Verbage in the compensation paragraph also was changed so that the payment was no longer "limited" at $250,000 but merely "budgeted" at that amount.
"If we do exceed the $250,000, I want the opportunity to go argue why I still need to get paid," Dowd said.
But City Manager Misenhimer says the language doesn't change the intent of the $250,000 limit.
The amendment also allowed Dowd to bill separately for environmental litigation over private developments. The work was not specifically excluded by the original contract.
Dowd says the scope of work was revised because of the unforeseen needs since he took over.
No one could have predicted the amount of time consumed by the city on prosecution of former city managers and lawsuits brought by environmental interest groups, Dowd said.
"No one has the ability to predict what lawsuits are going to happen tomorrow. But it's a reality," he said.
It is true that new legal issues arose with resignation of former city manager Alan Christensen and his subsequent criminal prosecution, a lawsuit challenging Lowe's shopping center, and another suit challenging the city's water rate increase.
But it's also true that Dowd's bill was already near the limit in September at about $220,000, with five months still left in the contract period.
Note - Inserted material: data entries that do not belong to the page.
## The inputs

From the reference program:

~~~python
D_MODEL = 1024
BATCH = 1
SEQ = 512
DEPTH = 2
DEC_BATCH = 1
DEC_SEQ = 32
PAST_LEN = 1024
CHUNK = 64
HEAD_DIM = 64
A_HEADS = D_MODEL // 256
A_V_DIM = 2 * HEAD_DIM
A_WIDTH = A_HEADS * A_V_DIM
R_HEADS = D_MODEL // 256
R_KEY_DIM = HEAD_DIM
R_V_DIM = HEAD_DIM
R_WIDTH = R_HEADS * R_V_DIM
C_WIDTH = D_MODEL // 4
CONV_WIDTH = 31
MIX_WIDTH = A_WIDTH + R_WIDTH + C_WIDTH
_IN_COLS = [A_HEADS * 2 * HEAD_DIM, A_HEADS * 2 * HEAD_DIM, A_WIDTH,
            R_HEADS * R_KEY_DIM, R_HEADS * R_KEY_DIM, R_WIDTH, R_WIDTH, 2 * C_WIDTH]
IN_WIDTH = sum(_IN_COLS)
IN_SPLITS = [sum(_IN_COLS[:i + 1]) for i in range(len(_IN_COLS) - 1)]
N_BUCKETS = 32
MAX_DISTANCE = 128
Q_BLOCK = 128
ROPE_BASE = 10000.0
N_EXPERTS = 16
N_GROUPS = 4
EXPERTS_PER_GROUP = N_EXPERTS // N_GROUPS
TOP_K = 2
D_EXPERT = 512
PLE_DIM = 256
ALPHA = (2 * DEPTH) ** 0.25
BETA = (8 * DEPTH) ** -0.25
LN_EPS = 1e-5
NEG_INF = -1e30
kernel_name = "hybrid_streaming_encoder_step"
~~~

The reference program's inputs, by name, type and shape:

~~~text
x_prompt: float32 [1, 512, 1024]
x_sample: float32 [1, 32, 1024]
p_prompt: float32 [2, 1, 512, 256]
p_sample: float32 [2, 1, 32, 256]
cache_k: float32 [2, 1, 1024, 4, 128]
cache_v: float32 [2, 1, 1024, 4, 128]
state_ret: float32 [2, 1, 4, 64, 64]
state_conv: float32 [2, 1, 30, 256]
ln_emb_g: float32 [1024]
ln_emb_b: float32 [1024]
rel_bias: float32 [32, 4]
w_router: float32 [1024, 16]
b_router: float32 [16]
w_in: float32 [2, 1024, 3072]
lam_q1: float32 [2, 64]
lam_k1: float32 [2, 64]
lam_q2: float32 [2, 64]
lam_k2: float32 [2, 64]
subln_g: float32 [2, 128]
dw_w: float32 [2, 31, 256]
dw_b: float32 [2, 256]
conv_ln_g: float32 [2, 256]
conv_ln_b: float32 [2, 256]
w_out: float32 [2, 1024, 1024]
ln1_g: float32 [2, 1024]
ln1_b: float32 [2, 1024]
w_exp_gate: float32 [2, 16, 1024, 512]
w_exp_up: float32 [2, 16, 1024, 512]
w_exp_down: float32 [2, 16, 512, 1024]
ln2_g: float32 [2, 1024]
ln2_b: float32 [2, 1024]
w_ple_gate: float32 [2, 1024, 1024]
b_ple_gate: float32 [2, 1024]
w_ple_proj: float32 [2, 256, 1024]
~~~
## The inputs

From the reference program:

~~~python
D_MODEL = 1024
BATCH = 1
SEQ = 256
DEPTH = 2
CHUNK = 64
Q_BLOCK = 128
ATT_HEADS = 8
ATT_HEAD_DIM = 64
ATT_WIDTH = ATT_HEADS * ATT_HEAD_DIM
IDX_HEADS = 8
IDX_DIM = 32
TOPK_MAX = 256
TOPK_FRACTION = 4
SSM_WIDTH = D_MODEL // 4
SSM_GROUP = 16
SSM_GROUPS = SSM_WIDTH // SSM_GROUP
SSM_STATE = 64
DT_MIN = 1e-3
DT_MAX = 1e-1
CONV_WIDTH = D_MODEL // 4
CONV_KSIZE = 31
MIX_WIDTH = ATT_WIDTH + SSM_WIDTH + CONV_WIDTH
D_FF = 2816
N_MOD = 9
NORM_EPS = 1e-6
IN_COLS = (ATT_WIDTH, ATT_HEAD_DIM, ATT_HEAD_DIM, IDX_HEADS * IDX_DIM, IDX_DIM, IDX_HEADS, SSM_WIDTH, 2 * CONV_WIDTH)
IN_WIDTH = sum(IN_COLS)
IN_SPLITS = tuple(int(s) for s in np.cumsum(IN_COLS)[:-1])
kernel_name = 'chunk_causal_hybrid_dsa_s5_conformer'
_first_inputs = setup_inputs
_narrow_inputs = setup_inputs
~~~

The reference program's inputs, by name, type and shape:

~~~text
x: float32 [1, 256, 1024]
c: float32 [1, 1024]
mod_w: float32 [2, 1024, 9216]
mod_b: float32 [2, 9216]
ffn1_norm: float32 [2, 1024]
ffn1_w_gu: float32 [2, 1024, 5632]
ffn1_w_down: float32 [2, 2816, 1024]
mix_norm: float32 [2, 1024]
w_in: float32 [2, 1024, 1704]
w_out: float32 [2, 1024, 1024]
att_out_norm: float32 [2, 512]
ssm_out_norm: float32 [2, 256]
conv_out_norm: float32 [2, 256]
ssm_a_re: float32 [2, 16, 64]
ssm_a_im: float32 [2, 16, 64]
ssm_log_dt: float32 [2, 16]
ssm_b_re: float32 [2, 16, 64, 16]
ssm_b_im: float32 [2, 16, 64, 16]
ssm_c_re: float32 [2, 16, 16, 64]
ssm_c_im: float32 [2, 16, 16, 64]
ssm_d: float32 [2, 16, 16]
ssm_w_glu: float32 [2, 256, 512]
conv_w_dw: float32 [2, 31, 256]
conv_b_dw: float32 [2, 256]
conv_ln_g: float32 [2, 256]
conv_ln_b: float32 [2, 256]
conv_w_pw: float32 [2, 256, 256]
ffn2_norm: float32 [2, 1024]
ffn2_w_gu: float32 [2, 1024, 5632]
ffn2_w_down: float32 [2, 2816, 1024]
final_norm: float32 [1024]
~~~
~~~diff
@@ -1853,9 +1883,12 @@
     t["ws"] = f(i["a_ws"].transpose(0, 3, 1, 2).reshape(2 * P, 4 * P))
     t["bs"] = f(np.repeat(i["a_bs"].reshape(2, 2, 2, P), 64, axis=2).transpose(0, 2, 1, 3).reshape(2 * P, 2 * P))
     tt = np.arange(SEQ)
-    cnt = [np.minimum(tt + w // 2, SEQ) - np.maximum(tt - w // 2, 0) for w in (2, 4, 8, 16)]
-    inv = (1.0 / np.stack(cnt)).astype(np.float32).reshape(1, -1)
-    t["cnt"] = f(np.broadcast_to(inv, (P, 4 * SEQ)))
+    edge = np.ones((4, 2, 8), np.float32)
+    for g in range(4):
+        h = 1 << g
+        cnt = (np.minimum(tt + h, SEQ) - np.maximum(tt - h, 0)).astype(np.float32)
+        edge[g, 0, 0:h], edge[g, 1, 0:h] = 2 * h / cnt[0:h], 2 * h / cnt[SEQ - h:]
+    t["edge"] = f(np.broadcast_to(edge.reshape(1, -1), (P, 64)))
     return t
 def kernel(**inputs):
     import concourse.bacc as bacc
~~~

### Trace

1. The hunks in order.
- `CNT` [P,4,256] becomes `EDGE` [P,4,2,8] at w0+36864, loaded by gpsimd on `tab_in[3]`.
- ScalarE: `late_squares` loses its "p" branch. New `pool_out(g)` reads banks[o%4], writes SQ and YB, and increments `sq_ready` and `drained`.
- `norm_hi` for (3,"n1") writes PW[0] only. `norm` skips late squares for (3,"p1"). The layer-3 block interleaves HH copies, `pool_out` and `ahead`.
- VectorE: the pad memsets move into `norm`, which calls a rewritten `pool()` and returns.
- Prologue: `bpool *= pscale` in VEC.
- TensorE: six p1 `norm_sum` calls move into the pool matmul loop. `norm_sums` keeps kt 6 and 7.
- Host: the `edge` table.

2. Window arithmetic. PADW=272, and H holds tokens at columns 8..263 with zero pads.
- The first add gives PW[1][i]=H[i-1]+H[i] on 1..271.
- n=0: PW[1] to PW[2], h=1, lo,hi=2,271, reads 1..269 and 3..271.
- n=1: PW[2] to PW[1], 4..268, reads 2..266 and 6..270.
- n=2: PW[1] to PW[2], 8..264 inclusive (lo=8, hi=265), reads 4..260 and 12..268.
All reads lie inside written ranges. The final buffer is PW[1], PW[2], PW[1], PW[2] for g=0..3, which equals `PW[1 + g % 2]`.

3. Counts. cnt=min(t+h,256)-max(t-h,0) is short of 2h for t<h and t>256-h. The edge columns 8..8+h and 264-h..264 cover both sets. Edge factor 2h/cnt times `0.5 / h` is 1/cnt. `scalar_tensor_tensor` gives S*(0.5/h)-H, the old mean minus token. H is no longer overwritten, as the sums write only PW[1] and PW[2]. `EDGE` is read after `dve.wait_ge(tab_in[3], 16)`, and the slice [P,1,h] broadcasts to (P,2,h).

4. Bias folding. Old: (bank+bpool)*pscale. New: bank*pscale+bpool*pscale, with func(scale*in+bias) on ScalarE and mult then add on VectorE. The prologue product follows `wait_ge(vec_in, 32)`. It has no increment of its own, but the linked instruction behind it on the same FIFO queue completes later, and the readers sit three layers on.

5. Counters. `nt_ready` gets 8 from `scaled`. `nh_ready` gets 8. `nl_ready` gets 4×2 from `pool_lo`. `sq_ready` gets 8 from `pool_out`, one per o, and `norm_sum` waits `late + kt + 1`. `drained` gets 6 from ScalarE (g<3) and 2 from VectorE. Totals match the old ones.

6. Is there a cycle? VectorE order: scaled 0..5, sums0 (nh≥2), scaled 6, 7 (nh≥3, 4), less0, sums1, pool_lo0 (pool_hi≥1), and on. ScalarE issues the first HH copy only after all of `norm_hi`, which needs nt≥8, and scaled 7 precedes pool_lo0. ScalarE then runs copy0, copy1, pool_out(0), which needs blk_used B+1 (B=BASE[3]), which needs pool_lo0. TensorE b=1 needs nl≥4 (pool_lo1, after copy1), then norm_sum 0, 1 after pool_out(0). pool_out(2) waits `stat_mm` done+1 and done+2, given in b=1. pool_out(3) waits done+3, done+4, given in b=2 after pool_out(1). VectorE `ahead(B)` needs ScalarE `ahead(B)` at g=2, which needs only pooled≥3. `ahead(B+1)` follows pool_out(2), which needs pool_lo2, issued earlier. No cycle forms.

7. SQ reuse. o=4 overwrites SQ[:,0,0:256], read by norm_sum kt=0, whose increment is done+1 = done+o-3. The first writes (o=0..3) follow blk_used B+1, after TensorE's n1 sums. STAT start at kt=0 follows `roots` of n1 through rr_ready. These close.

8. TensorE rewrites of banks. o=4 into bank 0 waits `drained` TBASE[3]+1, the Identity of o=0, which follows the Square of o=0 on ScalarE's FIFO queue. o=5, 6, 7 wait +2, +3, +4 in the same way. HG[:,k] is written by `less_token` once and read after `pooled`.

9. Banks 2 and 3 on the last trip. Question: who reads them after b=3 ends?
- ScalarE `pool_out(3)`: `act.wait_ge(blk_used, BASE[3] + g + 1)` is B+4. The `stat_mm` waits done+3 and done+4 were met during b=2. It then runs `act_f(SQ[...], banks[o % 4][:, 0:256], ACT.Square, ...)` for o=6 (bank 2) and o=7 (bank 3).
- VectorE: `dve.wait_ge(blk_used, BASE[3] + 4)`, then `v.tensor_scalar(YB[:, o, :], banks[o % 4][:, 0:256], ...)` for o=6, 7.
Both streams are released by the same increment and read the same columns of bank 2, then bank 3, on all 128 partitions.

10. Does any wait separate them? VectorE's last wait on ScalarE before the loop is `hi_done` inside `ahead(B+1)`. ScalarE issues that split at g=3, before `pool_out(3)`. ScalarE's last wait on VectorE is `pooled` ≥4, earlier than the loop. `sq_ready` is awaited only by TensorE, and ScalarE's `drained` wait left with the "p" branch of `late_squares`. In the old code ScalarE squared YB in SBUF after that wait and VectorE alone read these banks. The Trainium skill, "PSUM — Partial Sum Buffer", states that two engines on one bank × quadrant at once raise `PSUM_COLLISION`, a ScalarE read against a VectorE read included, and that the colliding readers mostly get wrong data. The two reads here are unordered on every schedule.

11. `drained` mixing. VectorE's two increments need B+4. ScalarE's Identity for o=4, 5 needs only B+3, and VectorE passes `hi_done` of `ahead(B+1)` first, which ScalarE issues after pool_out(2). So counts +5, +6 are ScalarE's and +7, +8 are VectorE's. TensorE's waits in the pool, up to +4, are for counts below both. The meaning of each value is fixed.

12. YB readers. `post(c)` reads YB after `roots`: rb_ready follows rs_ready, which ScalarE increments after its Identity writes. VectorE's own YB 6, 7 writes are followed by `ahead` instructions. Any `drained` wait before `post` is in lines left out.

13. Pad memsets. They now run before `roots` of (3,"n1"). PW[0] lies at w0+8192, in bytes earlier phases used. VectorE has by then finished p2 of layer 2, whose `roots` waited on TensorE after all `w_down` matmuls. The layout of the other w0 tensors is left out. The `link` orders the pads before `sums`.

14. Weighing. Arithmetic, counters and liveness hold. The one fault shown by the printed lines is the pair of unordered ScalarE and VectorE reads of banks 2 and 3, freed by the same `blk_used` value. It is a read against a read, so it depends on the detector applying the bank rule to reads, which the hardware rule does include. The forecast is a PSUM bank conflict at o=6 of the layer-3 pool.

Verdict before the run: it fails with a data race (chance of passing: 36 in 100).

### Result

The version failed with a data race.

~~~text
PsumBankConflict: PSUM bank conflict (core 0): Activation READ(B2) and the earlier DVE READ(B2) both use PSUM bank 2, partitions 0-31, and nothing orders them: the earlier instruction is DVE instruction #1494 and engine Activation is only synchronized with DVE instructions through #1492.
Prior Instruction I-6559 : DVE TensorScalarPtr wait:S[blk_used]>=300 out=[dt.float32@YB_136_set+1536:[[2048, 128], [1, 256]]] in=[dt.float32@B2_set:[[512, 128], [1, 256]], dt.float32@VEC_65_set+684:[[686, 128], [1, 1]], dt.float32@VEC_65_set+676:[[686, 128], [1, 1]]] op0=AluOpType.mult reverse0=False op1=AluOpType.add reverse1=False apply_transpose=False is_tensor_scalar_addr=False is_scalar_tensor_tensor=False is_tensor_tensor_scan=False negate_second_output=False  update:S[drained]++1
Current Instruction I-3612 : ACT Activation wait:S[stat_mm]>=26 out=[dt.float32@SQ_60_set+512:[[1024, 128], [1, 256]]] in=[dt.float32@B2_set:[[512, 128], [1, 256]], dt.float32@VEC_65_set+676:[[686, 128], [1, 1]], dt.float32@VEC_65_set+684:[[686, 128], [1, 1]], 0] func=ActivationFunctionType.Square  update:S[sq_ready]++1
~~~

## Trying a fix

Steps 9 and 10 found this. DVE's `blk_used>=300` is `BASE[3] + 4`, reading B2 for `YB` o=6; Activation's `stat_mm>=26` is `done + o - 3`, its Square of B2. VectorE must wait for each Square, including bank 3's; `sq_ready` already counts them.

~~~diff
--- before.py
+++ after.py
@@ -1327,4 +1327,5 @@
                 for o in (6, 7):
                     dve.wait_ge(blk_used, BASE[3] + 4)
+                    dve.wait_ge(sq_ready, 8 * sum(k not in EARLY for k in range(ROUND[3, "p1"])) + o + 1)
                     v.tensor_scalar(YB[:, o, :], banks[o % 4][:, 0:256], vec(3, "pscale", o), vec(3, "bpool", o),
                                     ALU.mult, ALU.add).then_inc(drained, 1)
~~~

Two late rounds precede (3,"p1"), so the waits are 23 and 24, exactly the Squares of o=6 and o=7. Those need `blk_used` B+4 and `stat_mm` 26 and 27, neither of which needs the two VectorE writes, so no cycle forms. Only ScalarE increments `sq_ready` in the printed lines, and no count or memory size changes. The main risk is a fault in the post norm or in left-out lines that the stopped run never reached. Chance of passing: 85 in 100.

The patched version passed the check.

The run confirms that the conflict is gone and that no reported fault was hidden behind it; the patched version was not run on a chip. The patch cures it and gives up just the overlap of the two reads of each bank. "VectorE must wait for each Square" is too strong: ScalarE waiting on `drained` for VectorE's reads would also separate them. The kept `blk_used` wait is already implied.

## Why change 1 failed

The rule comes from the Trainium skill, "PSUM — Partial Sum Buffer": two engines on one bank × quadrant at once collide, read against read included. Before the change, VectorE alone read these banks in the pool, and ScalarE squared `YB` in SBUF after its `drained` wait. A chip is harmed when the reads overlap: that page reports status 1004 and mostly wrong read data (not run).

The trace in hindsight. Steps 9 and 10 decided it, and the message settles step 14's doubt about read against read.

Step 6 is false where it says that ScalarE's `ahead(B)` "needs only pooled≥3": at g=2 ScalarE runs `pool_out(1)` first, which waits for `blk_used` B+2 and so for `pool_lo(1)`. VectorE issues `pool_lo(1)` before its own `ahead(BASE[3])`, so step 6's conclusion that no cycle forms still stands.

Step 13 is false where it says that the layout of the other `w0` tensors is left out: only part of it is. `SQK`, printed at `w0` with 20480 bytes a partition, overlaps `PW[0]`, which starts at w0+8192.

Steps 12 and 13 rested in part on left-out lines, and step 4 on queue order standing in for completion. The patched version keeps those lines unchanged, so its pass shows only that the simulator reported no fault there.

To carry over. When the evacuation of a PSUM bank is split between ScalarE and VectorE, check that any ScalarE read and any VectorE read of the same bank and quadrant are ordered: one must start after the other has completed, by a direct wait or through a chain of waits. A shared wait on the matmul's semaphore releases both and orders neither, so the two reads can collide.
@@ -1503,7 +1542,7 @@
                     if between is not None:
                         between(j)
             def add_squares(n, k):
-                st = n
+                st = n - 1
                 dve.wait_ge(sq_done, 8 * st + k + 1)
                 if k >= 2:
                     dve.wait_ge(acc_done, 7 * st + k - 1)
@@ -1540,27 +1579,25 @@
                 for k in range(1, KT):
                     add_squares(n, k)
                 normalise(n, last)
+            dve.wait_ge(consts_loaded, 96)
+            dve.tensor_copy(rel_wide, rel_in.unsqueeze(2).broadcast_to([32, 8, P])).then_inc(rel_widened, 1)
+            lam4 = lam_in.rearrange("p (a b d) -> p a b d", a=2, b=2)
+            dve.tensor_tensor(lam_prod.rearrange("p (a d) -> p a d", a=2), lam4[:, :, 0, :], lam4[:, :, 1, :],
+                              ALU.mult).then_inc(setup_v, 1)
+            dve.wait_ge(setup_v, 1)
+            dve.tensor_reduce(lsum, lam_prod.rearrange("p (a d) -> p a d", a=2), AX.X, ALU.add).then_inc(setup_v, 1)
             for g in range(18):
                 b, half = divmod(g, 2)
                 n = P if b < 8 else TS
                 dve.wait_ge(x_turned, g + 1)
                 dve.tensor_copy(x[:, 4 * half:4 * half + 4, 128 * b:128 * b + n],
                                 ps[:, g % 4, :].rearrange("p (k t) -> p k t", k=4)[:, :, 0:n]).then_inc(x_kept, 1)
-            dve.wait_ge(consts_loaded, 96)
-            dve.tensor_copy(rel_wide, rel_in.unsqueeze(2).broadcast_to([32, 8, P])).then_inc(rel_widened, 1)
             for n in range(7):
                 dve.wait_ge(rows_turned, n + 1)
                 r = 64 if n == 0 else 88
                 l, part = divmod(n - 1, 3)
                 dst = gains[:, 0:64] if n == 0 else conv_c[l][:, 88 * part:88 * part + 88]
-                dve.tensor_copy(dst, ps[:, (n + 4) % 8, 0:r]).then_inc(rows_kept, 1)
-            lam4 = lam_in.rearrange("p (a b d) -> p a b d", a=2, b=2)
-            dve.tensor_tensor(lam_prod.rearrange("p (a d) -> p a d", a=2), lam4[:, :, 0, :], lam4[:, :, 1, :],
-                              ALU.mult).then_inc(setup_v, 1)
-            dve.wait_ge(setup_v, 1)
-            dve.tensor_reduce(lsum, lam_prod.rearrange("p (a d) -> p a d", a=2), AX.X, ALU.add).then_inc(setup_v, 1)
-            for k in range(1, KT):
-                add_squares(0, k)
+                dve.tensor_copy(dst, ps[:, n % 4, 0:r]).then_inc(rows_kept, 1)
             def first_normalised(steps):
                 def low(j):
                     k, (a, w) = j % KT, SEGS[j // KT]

Meanwhile, Dowd's firm had already billed the city nearly $30,000 for handling environmental litigation when the contract amendment was adopted in September.
Fellmeth, the professor of the University of San Diego School of Law, has a problem with that.
"Attorneys have a fiduciary duty to their client, that means you keep your word. But it's also true that legal representation is sometimes too hard to predict," Fellmeth said. "The right thing to do is to go back to (the client) before you incur the cost, not after. It's a cliche to say 'Don't ask in advance. Do it first and ask for forgiveness.' Attorneys should not be doing that."
But such a practice isn't uncommon, Fellmeth says.
"The fact is, if you are an attorney and if you are in the middle of 10 cases, you're very hard to replace," he said. "Theoretically, attorneys should not be taking advantage of their position to leverage more money from their client."
That's not how it happened, according to Councilman Chin.
Chin said that litigation arising from environmental challenges was never part of the scope of service for Dowd.
"We just clarified the language," Chin said. "The council had already known. We just clarified it for everybody. It was not a change."
Beaver opined that the contract amendment was a ploy that allows Dowd's firm to "get paid more for less work."
"He's basically saying, 'I want to get paid more because I'm doing more work than what I thought I would be doing,'" Beaver said. "He didn't mean what he said when he first agreed to that cap. Dowd needs to pay back to the city any excess compensation he was paid because of the second contract."
This contract amendment is the second major foul for the city council, Beaver said.
"If they pay him, then other law firms, which were competing for the job, are in the position of suing the city because they were rejected partly on the basis of this cap. They were denied their chance to work with the city because of unfair competition and dishonest bidding."